** Opening Record set block **

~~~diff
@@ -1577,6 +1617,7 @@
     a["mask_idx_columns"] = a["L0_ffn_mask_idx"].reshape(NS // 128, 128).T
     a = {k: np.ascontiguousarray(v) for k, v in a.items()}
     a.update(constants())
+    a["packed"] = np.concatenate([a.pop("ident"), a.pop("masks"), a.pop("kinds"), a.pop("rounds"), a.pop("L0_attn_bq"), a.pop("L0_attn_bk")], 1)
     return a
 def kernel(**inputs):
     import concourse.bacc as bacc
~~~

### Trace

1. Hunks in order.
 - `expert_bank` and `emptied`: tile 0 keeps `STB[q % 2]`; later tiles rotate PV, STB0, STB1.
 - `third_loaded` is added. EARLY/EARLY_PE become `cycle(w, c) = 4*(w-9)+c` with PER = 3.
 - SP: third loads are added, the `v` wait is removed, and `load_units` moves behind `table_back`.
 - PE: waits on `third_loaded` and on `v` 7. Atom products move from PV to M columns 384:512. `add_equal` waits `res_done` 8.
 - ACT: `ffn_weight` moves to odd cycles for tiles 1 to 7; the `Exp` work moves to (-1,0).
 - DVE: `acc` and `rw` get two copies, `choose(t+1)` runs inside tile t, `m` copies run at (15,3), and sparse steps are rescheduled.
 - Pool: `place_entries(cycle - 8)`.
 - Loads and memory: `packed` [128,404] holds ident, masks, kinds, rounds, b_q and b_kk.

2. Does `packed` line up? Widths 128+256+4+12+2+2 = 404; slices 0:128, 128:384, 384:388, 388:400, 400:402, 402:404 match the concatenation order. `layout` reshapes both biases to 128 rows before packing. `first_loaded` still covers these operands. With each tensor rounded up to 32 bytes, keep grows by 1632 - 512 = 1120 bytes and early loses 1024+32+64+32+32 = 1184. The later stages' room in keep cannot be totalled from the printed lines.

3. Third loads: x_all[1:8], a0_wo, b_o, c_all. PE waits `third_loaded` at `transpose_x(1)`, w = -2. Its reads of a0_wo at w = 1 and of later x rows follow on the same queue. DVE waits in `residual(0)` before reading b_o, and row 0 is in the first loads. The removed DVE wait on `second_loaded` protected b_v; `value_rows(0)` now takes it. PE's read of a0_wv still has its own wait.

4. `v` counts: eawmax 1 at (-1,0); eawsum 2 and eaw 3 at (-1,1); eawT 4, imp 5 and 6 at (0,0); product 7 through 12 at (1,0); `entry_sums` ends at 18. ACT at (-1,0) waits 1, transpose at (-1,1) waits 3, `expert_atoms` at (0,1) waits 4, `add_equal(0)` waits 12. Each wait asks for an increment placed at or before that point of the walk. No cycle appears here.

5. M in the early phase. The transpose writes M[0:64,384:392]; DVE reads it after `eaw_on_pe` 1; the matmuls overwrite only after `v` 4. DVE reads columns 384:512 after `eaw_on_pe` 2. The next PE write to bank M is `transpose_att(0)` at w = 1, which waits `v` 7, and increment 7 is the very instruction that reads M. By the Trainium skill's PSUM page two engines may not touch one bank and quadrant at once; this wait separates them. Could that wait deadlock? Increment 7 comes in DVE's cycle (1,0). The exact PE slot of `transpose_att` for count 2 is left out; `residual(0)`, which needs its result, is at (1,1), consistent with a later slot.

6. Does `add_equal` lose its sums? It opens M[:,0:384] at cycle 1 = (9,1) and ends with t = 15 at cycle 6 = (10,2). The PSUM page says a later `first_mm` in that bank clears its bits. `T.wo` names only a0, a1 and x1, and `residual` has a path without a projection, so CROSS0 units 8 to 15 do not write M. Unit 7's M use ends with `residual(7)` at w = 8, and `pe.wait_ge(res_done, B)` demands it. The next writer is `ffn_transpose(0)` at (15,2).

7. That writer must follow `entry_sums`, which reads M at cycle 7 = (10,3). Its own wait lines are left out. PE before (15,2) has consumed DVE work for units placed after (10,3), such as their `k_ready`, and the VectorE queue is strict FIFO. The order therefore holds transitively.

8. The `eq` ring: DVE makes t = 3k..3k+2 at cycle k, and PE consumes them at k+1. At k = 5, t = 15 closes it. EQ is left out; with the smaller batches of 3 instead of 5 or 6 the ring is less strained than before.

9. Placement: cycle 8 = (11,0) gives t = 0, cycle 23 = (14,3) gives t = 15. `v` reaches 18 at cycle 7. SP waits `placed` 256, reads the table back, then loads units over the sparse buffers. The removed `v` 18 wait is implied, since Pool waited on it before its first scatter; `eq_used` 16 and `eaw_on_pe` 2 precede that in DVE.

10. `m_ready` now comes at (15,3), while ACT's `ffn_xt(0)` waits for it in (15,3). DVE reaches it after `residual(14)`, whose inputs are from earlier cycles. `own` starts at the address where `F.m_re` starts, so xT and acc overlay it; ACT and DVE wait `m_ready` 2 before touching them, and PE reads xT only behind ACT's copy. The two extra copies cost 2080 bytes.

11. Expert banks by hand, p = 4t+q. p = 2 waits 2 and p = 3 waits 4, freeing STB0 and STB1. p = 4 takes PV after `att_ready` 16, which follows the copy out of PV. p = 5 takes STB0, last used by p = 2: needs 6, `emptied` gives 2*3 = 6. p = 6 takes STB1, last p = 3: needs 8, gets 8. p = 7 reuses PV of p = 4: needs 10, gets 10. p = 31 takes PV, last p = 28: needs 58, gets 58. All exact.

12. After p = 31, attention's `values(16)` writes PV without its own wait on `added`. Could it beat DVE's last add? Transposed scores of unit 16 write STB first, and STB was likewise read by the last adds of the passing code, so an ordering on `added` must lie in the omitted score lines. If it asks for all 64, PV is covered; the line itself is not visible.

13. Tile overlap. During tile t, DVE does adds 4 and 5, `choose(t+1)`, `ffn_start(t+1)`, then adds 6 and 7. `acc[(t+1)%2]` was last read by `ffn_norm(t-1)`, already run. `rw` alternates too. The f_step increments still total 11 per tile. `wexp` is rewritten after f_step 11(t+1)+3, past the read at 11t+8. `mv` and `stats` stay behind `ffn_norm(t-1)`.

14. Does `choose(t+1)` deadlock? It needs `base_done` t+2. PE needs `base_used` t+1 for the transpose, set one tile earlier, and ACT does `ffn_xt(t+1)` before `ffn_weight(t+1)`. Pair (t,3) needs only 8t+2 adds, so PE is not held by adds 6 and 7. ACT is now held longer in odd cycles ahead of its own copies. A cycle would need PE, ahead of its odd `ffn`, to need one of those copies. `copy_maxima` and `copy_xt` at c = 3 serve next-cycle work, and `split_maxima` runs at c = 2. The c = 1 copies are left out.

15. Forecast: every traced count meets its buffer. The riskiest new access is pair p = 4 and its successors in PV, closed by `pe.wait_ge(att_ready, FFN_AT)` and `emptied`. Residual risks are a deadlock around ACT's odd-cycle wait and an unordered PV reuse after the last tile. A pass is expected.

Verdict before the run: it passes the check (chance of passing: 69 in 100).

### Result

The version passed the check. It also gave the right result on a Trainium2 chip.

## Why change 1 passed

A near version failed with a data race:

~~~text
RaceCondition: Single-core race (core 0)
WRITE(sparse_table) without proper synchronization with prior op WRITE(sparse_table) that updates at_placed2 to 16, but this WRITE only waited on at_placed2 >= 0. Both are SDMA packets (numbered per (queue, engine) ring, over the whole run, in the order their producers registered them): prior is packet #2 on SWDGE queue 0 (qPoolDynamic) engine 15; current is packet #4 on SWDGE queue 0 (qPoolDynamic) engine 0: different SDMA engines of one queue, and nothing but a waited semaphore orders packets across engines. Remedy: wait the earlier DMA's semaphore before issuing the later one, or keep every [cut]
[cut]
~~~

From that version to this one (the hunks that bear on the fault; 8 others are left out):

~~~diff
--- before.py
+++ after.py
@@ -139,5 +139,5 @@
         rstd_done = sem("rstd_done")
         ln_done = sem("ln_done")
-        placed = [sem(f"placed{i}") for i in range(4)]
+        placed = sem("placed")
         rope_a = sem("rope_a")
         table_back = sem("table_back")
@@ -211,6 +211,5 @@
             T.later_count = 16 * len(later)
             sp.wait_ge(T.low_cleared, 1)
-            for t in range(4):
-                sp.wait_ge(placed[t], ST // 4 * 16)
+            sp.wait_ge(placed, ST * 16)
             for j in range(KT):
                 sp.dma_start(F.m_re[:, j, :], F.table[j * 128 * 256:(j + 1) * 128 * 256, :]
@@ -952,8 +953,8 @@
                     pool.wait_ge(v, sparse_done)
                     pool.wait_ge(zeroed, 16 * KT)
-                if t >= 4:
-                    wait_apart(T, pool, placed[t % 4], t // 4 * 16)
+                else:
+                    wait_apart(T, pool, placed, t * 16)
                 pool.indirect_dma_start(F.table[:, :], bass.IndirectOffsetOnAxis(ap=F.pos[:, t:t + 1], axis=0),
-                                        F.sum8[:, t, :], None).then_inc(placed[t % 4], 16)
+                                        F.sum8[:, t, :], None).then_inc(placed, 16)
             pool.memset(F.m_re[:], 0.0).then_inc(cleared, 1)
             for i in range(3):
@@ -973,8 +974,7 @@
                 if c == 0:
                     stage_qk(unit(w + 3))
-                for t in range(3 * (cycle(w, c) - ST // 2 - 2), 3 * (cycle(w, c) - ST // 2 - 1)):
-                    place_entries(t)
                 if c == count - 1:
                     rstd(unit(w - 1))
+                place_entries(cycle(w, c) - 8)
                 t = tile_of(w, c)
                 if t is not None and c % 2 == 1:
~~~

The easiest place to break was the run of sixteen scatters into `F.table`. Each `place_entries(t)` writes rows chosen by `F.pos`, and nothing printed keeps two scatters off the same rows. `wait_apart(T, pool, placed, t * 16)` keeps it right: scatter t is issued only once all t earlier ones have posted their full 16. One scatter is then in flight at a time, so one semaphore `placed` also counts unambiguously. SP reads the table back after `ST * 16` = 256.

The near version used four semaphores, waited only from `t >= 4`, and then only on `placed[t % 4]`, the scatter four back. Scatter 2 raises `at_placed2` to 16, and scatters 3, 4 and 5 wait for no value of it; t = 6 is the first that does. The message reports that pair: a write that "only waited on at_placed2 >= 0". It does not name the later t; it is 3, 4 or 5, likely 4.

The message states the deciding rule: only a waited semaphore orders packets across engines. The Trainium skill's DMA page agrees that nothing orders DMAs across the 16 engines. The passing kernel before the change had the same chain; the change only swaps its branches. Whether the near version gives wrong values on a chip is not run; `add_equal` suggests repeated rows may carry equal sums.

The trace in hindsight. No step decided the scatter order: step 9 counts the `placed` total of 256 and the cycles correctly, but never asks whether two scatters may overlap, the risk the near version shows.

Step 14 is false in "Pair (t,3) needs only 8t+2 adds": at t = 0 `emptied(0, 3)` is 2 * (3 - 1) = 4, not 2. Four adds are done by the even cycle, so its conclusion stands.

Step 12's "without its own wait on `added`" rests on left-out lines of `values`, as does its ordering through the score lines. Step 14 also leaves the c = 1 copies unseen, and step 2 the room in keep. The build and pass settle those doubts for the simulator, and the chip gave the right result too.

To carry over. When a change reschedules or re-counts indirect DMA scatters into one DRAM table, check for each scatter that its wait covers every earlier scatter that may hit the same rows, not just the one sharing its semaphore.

** Closing Record set block **

**Your assignment:**
Output the first line of the entries above and every line after it, exactly as written, ending with the line that contains "PV, STB0, STB1.".

**Expected answer:**
~~~diff
@@ -1577,6 +1617,7 @@
     a["mask_idx_columns"] = a["L0_ffn_mask_idx"].reshape(NS // 128, 128).T
     a = {k: np.ascontiguousarray(v) for k, v in a.items()}
     a.update(constants())
+    a["packed"] = np.concatenate([a.pop("ident"), a.pop("masks"), a.pop("kinds"), a.pop("rounds"), a.pop("L0_attn_bq"), a.pop("L0_attn_bk")], 1)
     return a
 def kernel(**inputs):
     import concourse.bacc as bacc
~~~

### Trace

1. Hunks in order.
 - `expert_bank` and `emptied`: tile 0 keeps `STB[q % 2]`; later tiles rotate PV, STB0, STB1.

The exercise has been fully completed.